Indeed, what would this recovery be based on? In my simple view, to create wealth, you have to create wealth. It’s not enough to create the illusion of wealth, to perpetuate the theatrical production that America’s political and economic system has become. Somewhere, somebody must produce something that others want. And I don’t see that happening. I see more of the same shell game that produces obscene bonuses for CEOs and cascading job losses for the masses. And I don’t see anything that makes me think substantive change is coming any time soon. For example, wars rage on in Afghanistan and Iraq long after anyone can remember what we’re fighting – and dying – for. And these conflicts are diminishing the hope of a sustainable economic recovery. Meanwhile, back home, the same slick con artists seem to be running the financial system, and the mass of the people seem more deluded every day.

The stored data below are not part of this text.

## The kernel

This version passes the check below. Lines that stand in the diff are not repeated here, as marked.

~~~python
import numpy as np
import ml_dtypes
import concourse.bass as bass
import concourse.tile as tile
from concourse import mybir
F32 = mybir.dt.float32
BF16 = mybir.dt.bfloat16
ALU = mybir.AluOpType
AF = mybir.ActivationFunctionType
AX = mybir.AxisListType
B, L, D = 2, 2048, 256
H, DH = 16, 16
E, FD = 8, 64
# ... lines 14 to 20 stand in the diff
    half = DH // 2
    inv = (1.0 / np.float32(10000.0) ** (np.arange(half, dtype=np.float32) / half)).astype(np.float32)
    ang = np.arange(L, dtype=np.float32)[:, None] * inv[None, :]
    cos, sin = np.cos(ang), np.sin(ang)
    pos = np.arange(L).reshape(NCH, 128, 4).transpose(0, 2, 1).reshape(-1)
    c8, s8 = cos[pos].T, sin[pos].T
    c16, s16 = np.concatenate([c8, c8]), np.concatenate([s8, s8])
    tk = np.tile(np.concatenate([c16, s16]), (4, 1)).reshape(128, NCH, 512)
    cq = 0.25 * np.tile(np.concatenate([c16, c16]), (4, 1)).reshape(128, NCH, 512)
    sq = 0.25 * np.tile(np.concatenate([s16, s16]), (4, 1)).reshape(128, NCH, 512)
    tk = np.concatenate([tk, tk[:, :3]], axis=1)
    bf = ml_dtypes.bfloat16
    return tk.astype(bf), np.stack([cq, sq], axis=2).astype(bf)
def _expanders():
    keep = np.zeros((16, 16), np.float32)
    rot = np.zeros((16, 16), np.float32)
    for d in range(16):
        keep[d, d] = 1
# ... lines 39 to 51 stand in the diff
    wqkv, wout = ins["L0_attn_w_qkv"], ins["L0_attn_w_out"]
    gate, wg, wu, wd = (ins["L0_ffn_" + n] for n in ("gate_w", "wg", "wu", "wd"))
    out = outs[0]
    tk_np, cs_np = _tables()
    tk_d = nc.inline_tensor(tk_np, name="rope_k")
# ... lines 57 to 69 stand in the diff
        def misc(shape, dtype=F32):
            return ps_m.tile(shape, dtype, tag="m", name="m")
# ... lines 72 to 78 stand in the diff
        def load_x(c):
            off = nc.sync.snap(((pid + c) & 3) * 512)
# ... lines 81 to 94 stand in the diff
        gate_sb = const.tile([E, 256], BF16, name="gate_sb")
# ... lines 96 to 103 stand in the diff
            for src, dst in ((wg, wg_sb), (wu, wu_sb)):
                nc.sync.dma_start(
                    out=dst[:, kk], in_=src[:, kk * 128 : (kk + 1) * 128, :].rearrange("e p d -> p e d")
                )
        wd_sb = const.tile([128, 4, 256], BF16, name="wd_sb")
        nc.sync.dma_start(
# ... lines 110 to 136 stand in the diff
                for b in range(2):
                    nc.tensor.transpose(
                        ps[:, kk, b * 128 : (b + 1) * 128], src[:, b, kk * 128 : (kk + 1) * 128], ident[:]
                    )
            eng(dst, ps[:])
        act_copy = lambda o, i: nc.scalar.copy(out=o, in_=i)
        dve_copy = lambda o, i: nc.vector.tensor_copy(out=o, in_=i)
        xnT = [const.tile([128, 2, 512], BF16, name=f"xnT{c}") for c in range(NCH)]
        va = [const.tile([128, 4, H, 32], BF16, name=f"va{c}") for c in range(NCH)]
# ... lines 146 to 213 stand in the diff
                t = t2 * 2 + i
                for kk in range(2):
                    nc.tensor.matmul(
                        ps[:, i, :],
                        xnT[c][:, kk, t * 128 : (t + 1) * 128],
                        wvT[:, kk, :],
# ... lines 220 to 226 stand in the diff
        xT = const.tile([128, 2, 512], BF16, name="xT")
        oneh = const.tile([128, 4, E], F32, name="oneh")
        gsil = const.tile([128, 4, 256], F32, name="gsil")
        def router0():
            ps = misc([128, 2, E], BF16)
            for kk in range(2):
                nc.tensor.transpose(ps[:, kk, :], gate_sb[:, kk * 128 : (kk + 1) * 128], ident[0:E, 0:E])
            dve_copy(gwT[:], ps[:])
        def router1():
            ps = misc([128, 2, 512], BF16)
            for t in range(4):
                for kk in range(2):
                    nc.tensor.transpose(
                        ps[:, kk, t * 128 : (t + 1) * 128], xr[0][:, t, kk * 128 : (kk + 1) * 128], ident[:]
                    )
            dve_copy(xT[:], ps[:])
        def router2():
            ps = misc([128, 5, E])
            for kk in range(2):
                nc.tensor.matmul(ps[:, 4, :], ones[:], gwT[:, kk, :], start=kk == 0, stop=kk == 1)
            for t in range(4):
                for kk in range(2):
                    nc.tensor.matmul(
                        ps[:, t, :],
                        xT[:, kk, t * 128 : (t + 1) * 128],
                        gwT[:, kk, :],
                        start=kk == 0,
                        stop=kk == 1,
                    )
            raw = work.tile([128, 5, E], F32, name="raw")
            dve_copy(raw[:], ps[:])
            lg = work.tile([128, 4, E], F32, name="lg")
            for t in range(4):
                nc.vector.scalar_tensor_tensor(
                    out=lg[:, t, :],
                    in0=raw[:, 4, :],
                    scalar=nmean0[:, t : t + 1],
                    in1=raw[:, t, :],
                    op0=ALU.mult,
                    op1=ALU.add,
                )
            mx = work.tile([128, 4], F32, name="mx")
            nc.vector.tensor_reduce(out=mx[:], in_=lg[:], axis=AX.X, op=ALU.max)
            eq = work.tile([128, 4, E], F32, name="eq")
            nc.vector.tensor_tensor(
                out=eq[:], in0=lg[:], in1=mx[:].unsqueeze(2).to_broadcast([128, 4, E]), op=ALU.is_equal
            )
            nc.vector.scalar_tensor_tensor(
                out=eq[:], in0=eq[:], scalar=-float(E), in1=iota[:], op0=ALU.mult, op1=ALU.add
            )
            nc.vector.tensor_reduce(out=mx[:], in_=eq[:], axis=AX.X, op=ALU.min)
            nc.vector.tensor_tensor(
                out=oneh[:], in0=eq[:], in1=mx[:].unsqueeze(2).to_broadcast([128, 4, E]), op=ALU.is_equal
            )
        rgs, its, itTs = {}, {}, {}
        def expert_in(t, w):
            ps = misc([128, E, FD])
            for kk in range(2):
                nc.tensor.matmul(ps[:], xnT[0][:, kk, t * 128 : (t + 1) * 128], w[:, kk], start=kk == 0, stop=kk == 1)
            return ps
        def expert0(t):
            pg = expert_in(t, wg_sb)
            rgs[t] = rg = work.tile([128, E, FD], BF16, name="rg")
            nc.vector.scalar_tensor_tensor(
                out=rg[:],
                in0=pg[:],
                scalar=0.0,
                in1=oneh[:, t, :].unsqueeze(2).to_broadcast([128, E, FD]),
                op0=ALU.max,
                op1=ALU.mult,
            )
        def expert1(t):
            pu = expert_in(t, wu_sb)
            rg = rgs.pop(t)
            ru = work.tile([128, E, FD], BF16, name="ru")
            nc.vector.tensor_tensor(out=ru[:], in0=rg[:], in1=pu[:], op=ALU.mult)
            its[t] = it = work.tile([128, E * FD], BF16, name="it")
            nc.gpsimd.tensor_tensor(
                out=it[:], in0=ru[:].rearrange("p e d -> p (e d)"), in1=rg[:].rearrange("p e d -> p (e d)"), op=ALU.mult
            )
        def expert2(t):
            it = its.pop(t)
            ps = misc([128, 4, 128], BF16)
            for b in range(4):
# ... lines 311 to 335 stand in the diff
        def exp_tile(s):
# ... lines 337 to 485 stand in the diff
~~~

I’m afraid that Kunstler may be right when he declares:
The key to the current madness, of course, is this expectation, this wish, really, that all the rackets, games, dodges, scams, and workarounds that American banking, business, and government devised over the past thirty years – to cover up the dismal fact that we produce so little of real value these days – will just magically return to full throttle, like a machine that has spent a few weeks in the repair shop. This is not going to happen, of course. It is permanently and irredeemably broken – this Rube Goldberg contraption of swindles all based on the idea that it’s possible to get something for nothing.
If anyone reading this can set me straight, I would be deeply grateful. As it is, I think I’ll crawl back into bed and pull the covers over my head.